1. measure compile time, first-call time, steady-state time, peak resident
   memory, and device memory separately;
2. keep small PR tests and large profiling campaigns separate;
3. profile the exact workload before changing linear algebra, vectorization, or
   dependencies;
4. prefer stable shapes and prepared data structures over dynamic Python control
   inside `jit`;
5. promote multi-process or multi-device paths only when a measured production
   grid crosses over from serial batched JAX.
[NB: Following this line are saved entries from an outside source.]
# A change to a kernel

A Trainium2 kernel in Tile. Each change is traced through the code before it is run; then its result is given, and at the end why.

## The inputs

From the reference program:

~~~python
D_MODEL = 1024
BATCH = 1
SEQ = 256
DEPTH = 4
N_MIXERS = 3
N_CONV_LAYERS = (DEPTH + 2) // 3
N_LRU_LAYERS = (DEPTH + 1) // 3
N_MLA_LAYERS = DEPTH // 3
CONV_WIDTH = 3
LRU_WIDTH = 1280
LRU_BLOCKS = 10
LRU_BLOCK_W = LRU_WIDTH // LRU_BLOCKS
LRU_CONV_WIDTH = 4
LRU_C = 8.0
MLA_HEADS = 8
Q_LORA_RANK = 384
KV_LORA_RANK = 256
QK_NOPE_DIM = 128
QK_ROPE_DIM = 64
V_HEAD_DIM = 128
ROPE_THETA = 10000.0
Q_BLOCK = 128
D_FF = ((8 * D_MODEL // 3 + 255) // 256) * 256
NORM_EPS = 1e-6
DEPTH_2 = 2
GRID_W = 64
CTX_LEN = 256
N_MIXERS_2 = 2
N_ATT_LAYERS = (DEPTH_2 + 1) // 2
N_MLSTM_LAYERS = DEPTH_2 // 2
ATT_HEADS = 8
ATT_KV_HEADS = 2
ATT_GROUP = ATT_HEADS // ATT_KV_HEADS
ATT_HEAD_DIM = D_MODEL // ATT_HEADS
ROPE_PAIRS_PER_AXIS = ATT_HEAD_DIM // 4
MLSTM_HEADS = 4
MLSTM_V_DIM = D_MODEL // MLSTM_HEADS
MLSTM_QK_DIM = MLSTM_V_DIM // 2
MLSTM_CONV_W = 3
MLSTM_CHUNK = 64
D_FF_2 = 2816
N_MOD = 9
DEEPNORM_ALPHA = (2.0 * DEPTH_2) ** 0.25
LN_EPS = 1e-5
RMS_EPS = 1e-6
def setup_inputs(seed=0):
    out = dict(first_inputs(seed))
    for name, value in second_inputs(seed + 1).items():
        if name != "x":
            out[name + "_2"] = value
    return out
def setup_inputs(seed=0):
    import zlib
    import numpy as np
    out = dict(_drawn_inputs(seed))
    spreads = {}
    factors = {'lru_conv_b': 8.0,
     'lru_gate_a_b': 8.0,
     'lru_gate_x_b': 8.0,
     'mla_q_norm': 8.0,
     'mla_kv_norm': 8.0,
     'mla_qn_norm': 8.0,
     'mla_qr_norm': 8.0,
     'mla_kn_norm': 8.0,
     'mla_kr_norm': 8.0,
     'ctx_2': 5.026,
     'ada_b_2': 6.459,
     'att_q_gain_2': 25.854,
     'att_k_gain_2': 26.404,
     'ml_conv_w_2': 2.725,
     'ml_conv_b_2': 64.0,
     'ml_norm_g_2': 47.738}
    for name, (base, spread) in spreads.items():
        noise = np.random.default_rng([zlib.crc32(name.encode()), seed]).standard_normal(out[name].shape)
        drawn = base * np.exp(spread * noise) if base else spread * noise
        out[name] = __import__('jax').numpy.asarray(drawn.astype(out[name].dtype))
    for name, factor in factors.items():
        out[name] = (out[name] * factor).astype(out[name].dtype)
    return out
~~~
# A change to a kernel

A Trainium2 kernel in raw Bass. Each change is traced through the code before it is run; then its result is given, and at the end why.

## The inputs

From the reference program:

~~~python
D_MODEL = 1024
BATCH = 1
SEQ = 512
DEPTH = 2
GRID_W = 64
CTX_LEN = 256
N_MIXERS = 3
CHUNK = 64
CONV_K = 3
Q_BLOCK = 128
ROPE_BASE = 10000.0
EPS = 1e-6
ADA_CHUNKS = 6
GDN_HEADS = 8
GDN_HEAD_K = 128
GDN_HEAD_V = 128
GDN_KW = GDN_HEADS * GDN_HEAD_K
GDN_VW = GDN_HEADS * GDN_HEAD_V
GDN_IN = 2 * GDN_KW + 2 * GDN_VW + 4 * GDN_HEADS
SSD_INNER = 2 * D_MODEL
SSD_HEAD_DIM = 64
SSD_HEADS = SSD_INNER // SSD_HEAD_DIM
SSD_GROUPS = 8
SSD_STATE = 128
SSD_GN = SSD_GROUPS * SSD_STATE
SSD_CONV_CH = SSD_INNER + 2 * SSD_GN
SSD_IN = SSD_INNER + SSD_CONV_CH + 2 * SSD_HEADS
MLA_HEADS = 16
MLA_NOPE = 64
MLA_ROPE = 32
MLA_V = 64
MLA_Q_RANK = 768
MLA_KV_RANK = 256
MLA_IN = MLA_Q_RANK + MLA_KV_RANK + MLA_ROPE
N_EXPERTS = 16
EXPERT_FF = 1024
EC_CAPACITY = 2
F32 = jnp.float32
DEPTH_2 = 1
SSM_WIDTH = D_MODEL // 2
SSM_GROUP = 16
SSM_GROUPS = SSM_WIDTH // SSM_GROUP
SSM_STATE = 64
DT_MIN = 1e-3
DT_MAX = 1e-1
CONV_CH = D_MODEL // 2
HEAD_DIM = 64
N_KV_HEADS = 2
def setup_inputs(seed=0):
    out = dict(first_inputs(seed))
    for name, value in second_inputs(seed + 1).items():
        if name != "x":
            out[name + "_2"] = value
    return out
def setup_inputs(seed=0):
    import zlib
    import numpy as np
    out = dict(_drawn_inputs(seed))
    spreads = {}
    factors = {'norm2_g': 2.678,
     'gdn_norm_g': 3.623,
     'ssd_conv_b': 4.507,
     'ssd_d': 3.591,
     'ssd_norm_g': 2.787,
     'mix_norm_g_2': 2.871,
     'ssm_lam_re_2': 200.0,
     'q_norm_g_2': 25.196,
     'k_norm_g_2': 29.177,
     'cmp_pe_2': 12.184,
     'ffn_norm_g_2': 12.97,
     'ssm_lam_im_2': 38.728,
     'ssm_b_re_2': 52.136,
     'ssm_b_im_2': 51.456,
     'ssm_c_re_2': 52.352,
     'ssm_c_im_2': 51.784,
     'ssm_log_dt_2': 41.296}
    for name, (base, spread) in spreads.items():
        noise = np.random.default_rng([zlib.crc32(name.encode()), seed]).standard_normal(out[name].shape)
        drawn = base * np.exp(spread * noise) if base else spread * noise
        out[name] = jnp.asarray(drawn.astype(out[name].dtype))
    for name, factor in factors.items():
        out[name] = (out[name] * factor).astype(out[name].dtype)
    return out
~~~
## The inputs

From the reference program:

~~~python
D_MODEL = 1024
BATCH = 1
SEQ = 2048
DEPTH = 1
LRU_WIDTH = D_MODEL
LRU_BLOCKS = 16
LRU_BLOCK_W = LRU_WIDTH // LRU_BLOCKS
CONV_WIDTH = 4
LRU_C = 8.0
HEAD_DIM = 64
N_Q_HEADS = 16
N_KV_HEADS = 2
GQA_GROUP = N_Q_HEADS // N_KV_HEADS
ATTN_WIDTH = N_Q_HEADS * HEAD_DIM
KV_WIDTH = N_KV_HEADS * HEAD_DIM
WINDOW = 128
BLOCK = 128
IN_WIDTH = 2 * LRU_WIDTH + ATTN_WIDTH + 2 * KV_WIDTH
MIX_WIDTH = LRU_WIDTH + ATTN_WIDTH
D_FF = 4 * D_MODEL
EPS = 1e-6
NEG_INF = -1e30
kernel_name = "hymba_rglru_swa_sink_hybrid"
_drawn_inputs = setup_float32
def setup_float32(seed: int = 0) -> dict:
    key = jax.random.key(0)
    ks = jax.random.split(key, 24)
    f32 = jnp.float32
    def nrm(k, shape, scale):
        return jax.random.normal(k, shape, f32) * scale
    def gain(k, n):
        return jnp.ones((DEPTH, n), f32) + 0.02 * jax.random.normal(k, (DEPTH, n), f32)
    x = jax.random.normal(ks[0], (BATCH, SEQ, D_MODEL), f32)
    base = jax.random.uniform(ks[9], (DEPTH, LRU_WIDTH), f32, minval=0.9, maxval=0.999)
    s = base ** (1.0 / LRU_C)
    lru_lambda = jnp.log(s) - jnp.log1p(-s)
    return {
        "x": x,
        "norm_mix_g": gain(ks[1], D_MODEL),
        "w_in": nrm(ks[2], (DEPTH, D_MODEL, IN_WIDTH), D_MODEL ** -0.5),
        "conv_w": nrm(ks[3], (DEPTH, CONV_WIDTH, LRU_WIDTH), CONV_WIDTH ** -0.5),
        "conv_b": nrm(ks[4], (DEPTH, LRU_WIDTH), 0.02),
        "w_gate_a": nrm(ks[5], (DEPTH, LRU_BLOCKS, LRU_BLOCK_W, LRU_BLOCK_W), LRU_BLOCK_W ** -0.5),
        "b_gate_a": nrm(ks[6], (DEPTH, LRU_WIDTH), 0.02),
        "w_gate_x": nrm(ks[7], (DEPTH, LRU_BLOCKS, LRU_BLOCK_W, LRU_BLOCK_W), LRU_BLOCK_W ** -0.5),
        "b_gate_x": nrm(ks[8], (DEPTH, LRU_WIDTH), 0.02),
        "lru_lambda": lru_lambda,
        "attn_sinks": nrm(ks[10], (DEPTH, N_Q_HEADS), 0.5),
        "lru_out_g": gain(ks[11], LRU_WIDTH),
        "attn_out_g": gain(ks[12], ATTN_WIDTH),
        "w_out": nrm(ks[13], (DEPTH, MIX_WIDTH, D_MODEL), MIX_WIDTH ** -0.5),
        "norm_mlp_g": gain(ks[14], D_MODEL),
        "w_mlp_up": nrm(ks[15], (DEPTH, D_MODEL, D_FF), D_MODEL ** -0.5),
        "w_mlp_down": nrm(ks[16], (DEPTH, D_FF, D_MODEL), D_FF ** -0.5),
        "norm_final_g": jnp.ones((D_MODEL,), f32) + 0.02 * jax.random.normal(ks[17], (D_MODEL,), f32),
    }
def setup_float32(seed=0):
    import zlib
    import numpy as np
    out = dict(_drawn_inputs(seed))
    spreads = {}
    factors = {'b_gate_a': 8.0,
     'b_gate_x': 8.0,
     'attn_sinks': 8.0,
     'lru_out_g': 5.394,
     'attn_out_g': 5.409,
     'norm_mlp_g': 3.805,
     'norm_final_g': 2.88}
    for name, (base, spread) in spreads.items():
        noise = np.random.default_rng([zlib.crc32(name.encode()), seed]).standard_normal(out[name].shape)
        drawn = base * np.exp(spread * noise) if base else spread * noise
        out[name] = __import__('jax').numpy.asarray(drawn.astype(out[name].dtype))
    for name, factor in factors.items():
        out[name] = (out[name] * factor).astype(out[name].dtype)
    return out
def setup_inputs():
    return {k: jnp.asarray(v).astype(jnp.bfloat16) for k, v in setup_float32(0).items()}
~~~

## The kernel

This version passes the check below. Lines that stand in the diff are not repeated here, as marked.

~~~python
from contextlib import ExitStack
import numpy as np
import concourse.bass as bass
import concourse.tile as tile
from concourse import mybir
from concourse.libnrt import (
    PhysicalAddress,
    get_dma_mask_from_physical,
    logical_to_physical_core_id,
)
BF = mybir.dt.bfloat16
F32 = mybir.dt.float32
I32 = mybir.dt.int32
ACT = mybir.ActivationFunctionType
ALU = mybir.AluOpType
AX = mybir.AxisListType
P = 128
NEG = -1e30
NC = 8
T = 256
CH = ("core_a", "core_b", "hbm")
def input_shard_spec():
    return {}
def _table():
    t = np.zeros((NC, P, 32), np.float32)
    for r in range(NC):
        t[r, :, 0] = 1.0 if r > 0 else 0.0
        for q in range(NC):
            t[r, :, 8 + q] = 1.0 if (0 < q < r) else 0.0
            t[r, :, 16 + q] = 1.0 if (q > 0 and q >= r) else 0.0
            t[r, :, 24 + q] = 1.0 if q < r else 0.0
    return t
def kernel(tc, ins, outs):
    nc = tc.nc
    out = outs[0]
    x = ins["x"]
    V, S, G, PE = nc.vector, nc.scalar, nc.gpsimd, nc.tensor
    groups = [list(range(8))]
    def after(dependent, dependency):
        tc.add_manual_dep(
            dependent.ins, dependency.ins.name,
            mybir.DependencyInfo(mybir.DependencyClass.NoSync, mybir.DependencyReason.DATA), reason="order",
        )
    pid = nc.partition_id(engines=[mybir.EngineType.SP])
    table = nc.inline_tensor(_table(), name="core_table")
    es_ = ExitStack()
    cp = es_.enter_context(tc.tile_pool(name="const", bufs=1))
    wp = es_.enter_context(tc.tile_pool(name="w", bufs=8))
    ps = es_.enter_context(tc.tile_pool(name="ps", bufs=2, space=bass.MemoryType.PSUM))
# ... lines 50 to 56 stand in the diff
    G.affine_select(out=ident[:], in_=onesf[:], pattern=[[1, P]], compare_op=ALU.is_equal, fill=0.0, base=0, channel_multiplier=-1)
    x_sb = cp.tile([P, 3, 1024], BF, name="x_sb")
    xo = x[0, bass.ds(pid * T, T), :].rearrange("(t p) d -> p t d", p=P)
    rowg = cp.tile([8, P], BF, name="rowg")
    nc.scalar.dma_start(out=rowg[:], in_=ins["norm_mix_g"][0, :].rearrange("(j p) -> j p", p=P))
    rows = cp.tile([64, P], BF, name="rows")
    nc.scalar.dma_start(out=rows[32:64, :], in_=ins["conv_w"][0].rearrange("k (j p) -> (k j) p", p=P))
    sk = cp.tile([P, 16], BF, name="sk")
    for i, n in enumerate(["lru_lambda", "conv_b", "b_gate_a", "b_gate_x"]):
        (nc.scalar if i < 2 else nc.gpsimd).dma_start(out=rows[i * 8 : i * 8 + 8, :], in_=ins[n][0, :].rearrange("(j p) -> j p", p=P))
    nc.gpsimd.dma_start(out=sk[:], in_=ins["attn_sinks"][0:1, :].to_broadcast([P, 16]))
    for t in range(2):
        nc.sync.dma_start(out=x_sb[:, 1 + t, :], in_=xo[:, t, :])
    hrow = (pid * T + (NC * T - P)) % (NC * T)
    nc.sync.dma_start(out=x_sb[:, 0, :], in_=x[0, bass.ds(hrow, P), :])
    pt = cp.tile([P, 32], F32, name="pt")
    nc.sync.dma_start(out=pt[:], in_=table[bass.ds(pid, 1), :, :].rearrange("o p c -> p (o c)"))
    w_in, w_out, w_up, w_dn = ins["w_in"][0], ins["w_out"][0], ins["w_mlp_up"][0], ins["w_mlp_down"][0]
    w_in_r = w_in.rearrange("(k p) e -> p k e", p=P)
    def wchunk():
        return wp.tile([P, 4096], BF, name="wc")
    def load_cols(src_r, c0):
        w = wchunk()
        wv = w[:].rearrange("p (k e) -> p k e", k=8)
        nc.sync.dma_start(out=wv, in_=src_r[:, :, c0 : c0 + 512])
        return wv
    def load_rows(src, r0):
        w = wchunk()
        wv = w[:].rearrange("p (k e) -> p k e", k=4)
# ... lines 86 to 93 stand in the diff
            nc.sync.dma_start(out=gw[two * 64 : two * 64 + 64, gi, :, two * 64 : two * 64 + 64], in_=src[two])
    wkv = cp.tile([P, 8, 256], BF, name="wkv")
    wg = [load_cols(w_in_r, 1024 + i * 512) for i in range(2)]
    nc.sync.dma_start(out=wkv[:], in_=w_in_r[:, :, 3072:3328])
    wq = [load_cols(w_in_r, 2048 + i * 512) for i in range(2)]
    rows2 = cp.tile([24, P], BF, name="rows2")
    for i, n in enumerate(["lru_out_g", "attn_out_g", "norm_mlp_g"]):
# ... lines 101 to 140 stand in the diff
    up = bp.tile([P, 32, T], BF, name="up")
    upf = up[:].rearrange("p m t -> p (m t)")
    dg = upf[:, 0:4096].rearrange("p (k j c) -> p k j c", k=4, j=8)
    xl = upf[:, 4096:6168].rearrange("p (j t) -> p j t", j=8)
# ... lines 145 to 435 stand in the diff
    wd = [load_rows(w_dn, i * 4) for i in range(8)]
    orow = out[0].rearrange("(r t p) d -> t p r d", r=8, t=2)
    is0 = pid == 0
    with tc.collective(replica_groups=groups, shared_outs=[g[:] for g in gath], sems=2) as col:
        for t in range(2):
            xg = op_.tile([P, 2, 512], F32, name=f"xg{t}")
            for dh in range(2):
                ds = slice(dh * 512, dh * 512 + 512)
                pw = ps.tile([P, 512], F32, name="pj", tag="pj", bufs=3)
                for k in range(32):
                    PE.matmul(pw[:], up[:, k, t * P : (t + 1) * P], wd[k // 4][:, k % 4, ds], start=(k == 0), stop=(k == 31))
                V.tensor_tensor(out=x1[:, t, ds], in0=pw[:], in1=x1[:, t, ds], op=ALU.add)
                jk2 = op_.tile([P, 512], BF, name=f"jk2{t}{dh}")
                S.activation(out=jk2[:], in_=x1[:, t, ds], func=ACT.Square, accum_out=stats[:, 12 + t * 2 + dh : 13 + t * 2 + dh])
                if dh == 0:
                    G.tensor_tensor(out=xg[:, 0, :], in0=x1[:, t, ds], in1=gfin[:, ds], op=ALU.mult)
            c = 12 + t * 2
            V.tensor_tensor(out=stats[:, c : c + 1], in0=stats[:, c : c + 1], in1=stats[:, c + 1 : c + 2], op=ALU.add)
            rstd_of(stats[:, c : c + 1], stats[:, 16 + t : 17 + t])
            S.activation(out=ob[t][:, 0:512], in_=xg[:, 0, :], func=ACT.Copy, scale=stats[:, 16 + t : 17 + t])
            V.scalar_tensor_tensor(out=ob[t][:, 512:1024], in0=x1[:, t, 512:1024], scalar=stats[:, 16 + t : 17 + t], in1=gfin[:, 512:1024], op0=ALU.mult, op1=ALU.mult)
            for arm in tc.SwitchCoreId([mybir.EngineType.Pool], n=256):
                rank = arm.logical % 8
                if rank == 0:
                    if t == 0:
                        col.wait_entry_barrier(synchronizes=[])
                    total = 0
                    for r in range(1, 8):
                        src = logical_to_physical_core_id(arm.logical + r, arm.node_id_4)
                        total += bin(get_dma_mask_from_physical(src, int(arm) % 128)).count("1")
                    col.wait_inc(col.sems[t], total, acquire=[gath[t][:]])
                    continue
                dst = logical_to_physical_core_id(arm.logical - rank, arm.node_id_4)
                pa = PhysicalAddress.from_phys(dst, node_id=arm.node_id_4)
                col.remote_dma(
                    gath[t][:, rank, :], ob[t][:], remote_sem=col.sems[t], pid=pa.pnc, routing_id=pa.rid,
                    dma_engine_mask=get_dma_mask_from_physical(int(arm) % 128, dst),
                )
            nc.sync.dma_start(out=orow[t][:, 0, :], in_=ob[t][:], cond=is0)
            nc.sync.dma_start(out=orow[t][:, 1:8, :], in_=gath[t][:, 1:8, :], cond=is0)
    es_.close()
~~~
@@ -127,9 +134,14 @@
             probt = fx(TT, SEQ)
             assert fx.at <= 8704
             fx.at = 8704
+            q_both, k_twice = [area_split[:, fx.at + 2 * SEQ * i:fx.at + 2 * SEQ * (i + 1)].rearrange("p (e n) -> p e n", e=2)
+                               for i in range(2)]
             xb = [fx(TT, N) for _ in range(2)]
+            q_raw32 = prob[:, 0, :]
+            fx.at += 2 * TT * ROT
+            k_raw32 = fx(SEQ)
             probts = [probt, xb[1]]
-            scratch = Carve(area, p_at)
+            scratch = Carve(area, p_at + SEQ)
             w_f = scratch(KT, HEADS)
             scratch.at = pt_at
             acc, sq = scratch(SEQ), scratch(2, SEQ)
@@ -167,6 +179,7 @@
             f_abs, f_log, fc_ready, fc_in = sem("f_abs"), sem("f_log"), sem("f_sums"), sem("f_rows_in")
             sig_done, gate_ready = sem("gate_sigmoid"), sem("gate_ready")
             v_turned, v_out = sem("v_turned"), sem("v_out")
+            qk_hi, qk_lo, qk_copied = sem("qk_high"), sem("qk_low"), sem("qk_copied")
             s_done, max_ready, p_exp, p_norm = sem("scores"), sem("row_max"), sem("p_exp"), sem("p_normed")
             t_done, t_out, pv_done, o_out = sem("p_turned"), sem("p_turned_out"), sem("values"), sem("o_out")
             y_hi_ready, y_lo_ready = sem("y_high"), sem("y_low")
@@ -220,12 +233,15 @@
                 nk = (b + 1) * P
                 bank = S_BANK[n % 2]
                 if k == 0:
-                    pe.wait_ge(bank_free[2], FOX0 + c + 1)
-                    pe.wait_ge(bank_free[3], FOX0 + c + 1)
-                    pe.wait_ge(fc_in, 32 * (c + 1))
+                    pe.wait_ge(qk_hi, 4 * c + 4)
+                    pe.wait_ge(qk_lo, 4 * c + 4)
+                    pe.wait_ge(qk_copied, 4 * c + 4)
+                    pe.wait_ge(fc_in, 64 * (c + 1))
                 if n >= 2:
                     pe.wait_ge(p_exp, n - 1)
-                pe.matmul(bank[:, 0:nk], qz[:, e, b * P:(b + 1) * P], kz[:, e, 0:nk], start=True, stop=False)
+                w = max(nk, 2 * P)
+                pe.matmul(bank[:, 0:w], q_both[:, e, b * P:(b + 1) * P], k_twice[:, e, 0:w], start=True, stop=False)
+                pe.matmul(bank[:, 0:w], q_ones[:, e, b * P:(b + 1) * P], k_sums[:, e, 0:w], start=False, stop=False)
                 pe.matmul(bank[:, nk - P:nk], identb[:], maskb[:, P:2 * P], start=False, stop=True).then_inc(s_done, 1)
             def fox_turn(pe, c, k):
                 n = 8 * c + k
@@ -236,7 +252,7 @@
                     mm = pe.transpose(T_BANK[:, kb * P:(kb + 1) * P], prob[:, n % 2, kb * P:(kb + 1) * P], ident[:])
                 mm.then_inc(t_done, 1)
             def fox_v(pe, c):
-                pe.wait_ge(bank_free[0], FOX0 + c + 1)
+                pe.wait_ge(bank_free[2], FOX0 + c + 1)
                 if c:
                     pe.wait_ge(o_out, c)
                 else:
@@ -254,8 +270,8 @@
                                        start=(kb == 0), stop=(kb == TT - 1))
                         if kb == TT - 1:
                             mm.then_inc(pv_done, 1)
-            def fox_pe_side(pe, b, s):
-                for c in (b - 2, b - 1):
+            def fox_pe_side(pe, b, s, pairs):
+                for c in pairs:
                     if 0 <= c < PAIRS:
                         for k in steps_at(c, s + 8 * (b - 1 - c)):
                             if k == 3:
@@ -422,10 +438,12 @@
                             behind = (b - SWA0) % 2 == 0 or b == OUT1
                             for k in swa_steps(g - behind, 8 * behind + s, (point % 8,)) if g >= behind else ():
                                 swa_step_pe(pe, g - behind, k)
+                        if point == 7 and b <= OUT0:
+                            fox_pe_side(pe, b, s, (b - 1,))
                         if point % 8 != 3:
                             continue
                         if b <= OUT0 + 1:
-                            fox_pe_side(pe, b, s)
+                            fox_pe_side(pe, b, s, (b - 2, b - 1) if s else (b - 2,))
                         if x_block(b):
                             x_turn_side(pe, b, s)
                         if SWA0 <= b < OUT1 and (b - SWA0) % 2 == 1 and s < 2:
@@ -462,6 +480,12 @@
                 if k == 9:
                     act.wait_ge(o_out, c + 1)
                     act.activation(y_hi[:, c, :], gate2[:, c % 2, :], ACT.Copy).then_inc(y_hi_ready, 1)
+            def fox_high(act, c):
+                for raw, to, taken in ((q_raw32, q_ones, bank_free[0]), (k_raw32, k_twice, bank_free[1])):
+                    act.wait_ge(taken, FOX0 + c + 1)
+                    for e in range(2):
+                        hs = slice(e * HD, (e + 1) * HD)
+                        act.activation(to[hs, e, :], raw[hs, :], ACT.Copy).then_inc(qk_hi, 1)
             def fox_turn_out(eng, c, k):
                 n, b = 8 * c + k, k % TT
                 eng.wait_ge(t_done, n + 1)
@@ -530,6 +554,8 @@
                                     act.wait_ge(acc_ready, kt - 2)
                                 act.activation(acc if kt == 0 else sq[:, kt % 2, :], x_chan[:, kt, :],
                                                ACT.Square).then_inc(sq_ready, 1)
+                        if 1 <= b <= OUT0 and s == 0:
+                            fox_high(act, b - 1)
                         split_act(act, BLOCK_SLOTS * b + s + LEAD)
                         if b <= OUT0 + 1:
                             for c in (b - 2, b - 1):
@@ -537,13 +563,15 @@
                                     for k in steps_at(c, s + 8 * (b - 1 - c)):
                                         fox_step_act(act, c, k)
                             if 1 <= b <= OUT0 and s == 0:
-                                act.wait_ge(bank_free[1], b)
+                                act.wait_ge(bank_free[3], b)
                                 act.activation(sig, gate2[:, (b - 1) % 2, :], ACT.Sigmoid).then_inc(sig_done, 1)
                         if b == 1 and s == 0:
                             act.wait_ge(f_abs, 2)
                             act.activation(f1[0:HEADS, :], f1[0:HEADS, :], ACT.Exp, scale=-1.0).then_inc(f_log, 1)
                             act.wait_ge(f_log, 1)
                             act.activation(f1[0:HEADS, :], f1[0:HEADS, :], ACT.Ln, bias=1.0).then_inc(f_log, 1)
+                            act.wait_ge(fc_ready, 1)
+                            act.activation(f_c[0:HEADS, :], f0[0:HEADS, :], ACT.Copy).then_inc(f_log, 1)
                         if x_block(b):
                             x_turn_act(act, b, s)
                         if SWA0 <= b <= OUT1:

JAX-specific rules for NTX:

- use `jax.vmap` for independent collisionality, electric-field, species, or
  radial scan axes when all mapped leaves have compatible shapes;
- use `jax.lax.scan` for fixed-length iterative loops that would otherwise be
  unrolled inside `jit`;
- keep static arguments hashable, immutable, and low-cardinality so they do not
  create unnecessary recompiles;
- consider buffer donation only at public call boundaries where the caller will
  not reuse the donated arrays;
- use `jax.profiler.trace` or XProf/Perfetto for targeted traces, and JAX memory
  profiling for OOM or retained-buffer investigations;
- for GPU sharing, set explicit memory policy such as
  `XLA_PYTHON_CLIENT_PREALLOCATE=false` or `XLA_PYTHON_CLIENT_MEM_FRACTION`
  before launching concurrent runs.

Lineax and Equinox are useful but not automatic wins:

- Lineax should be evaluated first on repeated structured solve or
  Jacobian-linear-operator workloads where reuse or memory reduction can be
  measured against the current prepared dense solve.
- Equinox should be evaluated for typed PyTree modules and filtered transforms
  only if it simplifies static-versus-dynamic argument handling or custom
  derivative APIs without destabilizing the public NTX API.

Do not use broad XLA dump passes as the default profiling loop on normal
workstations. They are useful for focused compiler investigations, but the
current project bottlenecks are better attacked with smaller traces, shape
audits, and cached closure-only profiling.